--- START ---

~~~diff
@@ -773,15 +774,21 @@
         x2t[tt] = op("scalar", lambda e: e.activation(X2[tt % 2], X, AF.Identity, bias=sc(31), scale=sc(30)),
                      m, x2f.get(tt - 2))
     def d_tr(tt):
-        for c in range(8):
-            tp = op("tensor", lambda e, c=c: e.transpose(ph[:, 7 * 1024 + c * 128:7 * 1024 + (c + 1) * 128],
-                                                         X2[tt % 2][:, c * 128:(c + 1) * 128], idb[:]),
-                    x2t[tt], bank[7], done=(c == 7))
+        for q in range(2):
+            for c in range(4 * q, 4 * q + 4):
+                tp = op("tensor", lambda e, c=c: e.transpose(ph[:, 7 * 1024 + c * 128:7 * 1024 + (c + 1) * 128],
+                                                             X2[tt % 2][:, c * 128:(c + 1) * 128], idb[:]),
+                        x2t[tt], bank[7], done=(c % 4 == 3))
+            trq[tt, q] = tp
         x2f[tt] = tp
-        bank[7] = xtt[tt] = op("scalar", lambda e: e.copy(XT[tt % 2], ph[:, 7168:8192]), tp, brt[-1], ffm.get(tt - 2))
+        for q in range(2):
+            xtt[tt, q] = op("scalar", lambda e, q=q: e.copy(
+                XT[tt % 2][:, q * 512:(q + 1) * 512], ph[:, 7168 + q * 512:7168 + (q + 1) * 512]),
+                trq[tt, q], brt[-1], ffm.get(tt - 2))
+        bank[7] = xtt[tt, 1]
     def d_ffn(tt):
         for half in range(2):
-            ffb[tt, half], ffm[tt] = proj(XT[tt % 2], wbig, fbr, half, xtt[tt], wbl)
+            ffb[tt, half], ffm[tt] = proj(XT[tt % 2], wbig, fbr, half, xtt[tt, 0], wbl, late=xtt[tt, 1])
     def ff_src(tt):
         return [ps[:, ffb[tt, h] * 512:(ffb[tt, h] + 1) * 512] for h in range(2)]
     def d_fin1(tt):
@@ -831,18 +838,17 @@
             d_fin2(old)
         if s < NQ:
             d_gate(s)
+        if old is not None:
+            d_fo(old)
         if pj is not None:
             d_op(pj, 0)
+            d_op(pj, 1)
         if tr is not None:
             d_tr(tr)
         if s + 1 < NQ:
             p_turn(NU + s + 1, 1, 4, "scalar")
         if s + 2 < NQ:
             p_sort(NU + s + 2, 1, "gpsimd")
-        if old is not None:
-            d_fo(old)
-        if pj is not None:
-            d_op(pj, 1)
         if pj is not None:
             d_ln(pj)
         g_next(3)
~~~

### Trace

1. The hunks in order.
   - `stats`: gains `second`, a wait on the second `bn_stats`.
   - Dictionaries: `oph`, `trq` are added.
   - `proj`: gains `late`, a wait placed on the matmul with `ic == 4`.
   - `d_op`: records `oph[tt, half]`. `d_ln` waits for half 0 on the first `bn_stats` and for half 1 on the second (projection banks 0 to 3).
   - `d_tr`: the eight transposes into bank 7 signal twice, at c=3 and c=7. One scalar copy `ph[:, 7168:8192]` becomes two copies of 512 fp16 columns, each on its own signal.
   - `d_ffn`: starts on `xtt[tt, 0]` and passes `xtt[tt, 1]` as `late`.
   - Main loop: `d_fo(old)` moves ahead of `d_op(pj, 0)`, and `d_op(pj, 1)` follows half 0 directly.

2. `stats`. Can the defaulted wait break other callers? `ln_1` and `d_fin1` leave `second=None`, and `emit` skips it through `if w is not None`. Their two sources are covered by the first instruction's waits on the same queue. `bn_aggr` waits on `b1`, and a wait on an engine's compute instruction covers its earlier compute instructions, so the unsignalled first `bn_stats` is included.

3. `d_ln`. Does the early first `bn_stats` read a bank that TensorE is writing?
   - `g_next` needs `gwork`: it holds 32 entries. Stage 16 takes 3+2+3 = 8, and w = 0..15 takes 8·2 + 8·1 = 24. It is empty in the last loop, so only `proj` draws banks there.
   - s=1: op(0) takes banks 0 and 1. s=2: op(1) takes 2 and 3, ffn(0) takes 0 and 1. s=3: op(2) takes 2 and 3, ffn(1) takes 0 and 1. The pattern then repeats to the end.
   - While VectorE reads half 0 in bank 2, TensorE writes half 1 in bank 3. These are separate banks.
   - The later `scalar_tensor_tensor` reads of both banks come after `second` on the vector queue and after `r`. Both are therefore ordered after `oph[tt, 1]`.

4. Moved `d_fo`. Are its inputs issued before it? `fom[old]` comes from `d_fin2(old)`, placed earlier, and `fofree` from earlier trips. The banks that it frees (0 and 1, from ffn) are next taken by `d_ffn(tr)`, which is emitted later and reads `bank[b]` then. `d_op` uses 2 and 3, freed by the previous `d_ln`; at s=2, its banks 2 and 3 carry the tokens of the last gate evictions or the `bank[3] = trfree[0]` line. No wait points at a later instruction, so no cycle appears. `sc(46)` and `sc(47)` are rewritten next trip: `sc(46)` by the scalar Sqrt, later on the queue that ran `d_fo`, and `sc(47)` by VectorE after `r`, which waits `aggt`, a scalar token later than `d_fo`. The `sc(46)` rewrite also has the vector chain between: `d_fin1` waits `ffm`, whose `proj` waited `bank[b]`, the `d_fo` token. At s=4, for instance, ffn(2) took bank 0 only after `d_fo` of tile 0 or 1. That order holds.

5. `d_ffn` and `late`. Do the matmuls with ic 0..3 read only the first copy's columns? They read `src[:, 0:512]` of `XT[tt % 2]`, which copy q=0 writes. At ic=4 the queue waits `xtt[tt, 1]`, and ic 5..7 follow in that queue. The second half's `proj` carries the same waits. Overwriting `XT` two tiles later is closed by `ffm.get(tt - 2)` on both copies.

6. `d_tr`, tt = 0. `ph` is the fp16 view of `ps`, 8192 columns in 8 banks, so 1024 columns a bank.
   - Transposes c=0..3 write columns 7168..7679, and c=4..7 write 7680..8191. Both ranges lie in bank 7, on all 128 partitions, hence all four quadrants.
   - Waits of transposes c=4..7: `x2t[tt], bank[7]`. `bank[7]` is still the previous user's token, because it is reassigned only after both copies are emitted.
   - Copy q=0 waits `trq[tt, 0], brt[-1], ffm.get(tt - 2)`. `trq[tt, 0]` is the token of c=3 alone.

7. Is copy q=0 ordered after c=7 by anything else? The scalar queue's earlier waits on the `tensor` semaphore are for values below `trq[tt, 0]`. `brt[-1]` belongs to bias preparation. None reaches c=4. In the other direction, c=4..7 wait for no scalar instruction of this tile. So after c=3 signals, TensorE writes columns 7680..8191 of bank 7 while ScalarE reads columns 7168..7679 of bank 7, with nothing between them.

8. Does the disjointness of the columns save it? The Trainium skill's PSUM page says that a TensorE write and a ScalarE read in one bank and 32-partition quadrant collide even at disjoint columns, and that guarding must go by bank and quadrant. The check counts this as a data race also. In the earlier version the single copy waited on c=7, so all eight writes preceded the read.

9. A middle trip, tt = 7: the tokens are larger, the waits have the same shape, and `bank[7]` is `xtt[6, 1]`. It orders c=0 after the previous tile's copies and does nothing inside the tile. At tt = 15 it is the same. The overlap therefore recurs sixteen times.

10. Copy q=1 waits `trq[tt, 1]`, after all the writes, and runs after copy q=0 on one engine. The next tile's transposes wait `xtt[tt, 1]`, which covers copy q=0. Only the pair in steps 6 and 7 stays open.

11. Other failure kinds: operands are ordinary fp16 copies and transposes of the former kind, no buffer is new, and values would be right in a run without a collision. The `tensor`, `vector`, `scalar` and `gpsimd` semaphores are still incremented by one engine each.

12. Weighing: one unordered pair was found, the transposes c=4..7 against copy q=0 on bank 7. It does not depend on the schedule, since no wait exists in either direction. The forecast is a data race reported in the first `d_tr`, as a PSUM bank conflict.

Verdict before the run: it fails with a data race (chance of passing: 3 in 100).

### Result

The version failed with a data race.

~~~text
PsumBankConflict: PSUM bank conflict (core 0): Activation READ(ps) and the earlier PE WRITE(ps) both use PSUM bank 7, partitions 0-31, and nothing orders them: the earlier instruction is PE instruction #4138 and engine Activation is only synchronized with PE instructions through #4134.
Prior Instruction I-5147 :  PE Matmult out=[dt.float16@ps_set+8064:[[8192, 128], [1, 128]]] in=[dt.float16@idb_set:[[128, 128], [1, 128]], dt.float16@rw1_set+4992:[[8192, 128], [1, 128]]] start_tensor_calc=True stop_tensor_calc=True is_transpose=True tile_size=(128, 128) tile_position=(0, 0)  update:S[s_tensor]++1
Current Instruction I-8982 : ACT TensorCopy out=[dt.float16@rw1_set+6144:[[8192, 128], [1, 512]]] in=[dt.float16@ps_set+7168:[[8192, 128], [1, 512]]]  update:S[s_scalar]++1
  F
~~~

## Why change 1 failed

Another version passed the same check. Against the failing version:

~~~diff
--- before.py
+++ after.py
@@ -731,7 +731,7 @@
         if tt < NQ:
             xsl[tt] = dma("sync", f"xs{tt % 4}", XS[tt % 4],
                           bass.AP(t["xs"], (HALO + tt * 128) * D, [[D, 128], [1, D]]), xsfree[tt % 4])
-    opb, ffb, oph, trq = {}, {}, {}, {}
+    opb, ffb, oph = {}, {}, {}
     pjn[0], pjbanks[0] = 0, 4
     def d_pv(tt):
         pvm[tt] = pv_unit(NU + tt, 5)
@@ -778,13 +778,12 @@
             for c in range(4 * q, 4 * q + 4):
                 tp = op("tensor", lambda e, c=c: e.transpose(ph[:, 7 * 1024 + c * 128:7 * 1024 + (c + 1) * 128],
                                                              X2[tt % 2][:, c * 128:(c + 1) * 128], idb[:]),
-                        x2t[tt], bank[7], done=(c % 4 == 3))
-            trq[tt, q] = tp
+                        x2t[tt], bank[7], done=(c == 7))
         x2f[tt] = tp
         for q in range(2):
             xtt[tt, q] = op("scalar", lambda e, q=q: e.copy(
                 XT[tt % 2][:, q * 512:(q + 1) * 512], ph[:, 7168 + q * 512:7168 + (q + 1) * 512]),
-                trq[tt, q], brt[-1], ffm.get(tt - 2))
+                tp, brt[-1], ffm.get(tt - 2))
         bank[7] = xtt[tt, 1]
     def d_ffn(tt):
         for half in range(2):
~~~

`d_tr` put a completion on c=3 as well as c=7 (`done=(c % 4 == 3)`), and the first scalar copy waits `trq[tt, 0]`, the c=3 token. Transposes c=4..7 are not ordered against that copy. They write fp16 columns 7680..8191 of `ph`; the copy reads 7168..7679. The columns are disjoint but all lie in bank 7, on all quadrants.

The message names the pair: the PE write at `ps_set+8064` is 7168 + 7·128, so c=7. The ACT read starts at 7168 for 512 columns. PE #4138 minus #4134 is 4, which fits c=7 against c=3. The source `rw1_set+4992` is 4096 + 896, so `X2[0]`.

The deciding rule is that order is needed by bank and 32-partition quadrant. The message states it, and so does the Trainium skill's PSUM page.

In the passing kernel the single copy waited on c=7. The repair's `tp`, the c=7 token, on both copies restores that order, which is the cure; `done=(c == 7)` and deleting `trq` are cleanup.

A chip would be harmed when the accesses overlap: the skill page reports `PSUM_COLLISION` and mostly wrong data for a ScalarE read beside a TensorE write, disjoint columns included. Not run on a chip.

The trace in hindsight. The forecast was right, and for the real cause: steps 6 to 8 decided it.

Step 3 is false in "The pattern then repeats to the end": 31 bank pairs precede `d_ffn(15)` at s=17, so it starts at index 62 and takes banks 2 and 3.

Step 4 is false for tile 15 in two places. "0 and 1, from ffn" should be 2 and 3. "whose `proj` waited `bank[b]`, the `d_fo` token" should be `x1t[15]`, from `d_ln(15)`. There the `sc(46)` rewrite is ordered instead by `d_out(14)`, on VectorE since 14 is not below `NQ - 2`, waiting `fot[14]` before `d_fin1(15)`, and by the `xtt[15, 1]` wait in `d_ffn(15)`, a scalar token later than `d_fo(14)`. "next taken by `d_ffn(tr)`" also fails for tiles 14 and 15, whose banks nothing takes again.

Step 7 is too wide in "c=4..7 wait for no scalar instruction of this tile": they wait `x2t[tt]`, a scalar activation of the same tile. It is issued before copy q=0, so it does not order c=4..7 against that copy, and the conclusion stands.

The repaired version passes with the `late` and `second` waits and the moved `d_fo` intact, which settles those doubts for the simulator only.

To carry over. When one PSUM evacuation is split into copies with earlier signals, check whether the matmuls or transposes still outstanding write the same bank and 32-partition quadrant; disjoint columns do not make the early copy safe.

--- END ---

After locating the line with "1. The hunks in order." in the material above, return it and each line after it exactly, ending at the line with "TensorE is writing?".

1. The hunks in order.
   - `stats`: gains `second`, a wait on the second `bn_stats`.
   - Dictionaries: `oph`, `trq` are added.
   - `proj`: gains `late`, a wait placed on the matmul with `ic == 4`.
   - `d_op`: records `oph[tt, half]`. `d_ln` waits for half 0 on the first `bn_stats` and for half 1 on the second (projection banks 0 to 3).
   - `d_tr`: the eight transposes into bank 7 signal twice, at c=3 and c=7. One scalar copy `ph[:, 7168:8192]` becomes two copies of 512 fp16 columns, each on its own signal.
   - `d_ffn`: starts on `xtt[tt, 0]` and passes `xtt[tt, 1]` as `late`.
   - Main loop: `d_fo(old)` moves ahead of `d_op(pj, 0)`, and `d_op(pj, 1)` follows half 0 directly.

2. `stats`. Can the defaulted wait break other callers? `ln_1` and `d_fin1` leave `second=None`, and `emit` skips it through `if w is not None`. Their two sources are covered by the first instruction's waits on the same queue. `bn_aggr` waits on `b1`, and a wait on an engine's compute instruction covers its earlier compute instructions, so the unsignalled first `bn_stats` is included.

3. `d_ln`. Does the early first `bn_stats` read a bank that TensorE is writing?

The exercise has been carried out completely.